Second, what are your “sensory aversions”? What are the things that make you feel like you want to crawl out of your skin? What smells, sights, noises or environments make you feel stressed out and exhausted? Make sure that you only get these things in small doses or use strategies to help you tune those out. For example, I use my noise-cancelling headphones with no music on when I’m working in noisy environments. That way, I get my own little cocoon of quiet in the middle of a noisy place.
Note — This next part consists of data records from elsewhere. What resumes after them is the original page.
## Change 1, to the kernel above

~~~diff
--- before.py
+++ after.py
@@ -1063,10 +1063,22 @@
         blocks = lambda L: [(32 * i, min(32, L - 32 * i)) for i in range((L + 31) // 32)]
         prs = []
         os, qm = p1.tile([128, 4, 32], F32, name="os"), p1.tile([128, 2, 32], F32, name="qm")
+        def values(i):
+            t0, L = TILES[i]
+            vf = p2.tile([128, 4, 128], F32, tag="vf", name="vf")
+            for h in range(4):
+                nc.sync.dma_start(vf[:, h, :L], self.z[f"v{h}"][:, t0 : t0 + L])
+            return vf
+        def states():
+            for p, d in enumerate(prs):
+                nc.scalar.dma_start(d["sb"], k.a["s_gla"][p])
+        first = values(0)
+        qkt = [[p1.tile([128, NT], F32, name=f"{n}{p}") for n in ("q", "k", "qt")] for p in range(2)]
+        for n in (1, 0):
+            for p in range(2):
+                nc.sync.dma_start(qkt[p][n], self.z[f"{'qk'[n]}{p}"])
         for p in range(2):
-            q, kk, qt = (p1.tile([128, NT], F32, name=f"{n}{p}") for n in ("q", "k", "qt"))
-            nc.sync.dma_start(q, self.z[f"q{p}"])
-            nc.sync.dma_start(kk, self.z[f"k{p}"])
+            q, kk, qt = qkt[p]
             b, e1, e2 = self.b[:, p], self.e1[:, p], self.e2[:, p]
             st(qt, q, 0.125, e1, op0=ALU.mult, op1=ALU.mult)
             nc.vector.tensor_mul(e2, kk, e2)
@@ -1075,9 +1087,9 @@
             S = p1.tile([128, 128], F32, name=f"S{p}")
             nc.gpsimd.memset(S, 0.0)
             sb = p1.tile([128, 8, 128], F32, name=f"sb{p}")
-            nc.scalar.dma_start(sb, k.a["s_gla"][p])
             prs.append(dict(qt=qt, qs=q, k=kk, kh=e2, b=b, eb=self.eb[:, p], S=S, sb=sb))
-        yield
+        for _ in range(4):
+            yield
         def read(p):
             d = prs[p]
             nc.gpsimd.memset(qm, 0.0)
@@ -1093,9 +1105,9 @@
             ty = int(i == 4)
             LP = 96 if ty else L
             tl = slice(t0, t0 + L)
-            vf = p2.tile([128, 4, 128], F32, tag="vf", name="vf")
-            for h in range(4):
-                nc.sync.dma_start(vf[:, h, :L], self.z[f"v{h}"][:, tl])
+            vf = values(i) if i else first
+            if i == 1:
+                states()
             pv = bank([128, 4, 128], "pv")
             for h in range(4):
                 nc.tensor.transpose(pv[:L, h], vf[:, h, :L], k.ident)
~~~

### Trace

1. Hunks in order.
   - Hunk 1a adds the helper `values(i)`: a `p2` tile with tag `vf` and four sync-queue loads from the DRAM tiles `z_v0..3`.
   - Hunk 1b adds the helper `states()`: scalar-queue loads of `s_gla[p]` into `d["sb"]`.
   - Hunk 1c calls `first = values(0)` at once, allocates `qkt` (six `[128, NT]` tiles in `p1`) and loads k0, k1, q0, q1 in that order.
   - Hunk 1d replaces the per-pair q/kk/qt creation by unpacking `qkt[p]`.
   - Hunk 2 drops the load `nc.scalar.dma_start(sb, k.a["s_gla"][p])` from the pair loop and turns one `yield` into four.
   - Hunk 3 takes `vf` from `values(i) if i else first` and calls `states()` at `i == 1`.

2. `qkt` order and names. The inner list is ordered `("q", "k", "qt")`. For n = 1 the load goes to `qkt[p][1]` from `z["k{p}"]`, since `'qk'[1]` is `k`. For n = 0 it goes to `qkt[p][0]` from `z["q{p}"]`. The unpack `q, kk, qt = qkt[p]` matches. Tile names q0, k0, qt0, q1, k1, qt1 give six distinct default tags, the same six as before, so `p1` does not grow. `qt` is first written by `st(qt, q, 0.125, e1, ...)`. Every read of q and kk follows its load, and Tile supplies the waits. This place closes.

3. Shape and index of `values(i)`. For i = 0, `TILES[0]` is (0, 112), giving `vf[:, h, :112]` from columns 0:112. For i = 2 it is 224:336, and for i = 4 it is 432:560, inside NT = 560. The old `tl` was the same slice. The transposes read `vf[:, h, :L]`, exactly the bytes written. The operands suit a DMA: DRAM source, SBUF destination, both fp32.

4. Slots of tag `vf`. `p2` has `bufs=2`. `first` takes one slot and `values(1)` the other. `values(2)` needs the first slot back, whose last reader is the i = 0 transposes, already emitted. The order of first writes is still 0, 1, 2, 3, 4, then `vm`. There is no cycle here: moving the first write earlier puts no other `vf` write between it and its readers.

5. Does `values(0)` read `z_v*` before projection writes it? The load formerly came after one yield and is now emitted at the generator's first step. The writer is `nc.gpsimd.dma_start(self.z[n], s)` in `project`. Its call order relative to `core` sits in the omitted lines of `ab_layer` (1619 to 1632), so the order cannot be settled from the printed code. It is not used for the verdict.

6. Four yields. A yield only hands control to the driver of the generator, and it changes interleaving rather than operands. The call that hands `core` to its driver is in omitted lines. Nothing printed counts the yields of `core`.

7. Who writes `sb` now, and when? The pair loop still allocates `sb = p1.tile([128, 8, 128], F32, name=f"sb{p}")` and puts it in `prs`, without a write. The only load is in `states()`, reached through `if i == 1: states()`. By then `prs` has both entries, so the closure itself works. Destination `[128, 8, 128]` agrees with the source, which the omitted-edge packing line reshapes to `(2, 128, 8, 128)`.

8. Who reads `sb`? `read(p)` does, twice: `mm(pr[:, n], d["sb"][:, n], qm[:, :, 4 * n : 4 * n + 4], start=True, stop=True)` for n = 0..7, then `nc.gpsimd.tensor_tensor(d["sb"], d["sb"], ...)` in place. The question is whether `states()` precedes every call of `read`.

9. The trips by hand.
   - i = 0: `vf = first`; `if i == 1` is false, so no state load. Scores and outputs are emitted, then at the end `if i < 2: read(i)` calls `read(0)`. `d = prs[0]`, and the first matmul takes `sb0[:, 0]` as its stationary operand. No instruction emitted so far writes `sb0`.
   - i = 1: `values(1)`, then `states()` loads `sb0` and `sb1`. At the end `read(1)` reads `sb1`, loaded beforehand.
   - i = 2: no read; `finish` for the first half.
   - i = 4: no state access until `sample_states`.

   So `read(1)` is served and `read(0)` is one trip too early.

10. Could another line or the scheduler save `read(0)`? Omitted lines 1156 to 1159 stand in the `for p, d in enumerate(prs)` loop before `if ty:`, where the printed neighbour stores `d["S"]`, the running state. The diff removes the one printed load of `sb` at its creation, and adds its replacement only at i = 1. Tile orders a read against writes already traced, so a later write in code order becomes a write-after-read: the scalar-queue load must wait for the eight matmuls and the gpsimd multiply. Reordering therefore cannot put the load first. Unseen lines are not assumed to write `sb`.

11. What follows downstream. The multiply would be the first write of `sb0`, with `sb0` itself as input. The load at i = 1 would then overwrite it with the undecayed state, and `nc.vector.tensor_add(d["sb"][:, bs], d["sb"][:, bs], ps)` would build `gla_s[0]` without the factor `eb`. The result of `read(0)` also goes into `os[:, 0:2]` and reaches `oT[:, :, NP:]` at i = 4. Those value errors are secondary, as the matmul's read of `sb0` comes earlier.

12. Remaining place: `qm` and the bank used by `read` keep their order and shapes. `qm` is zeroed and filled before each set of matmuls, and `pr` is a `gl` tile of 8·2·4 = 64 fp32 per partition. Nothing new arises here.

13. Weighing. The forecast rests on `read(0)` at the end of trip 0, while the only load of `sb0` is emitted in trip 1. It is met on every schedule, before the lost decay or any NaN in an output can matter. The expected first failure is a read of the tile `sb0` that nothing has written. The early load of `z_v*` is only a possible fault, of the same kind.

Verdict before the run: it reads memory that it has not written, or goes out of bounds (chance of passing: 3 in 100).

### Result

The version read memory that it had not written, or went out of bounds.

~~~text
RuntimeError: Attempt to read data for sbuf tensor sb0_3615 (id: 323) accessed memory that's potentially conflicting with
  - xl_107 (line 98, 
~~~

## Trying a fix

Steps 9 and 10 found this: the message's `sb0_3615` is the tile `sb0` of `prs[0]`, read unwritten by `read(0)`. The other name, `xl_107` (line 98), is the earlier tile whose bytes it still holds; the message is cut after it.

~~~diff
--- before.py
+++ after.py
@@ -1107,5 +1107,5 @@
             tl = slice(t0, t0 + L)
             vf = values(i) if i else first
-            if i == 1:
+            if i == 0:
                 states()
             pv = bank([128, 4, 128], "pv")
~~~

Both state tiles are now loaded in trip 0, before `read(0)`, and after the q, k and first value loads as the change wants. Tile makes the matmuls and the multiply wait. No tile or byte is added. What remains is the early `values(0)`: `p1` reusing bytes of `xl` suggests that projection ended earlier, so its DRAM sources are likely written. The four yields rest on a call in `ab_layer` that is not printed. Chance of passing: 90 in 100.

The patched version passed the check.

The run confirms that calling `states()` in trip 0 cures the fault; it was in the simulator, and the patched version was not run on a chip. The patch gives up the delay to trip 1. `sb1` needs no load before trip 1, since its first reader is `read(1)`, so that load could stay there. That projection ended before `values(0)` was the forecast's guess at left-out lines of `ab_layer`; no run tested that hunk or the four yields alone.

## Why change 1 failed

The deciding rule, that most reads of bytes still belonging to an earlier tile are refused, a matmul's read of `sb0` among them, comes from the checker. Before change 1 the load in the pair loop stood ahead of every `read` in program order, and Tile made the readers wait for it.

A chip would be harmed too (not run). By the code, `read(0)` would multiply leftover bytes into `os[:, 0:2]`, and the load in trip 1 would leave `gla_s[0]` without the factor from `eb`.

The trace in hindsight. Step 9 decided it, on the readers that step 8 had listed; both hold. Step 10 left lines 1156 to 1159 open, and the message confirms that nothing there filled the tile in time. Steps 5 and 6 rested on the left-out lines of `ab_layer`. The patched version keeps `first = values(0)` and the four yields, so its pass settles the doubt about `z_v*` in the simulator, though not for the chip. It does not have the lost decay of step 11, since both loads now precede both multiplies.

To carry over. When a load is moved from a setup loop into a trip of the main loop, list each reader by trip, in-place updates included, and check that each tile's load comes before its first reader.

Thirdly, practice self-compassion. (I mean, my advice when dealing with any kind of trauma fallout is self-compassion, really.) If you get stressed by certain sensory experiences, I want you to practice listening to your inner caregiver. Listen to them tell you how smart and resourceful you were to be able to have a system in place to sense the danger coming. Feel them send you so much love and acceptance for who you are, regardless of what your body and mind may be doing at the moment. Imagine what your ideal parent or caregiver would say or do for you to calm you and help you feel safe and sound in this situation. Know that you deserve all of this love and care and more. 

I’d love to know what you’ll take away from this post! Did you figure out anything about your own sensory profile? I hope this info can help you care for yourself in the most exquisite and loving way — you deserve nothing less, my friend.